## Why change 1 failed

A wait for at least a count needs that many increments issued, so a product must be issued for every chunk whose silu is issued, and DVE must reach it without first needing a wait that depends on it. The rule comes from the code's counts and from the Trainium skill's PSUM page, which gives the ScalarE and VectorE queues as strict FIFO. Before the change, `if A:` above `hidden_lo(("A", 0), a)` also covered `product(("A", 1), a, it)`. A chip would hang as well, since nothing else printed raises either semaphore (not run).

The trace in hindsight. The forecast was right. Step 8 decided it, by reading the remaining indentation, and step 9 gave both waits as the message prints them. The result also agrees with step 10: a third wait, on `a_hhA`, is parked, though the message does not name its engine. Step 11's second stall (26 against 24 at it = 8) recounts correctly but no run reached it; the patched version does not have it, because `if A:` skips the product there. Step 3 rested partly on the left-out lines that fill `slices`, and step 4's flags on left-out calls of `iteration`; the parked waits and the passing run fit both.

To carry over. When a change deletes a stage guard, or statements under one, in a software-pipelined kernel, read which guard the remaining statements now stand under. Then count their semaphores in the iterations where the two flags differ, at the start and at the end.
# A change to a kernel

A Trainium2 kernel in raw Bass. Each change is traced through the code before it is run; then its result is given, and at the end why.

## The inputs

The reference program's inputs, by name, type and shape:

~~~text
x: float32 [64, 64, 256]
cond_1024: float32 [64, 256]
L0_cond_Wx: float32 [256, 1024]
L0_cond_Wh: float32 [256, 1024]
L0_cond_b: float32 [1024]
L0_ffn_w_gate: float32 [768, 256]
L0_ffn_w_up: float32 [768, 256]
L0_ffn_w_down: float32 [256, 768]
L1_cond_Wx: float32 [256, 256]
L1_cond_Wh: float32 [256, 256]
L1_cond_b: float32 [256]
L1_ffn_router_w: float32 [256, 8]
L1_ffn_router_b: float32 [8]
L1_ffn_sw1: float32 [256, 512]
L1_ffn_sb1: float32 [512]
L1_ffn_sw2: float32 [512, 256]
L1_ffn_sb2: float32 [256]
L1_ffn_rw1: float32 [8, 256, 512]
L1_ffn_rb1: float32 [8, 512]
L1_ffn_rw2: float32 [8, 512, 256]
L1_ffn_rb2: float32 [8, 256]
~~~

# # # # #

■ YOUR ASSIGNMENT: From the data above, copy out every line with the string "kernel" in it.

■ TASK RESPONSE:
To carry over. When a change deletes a stage guard, or statements under one, in a software-pipelined kernel, read which guard the remaining statements now stand under. Then count their semaphores in the iterations where the two flags differ, at the start and at the end.
# A change to a kernel
A Trainium2 kernel in raw Bass. Each change is traced through the code before it is run; then its result is given, and at the end why.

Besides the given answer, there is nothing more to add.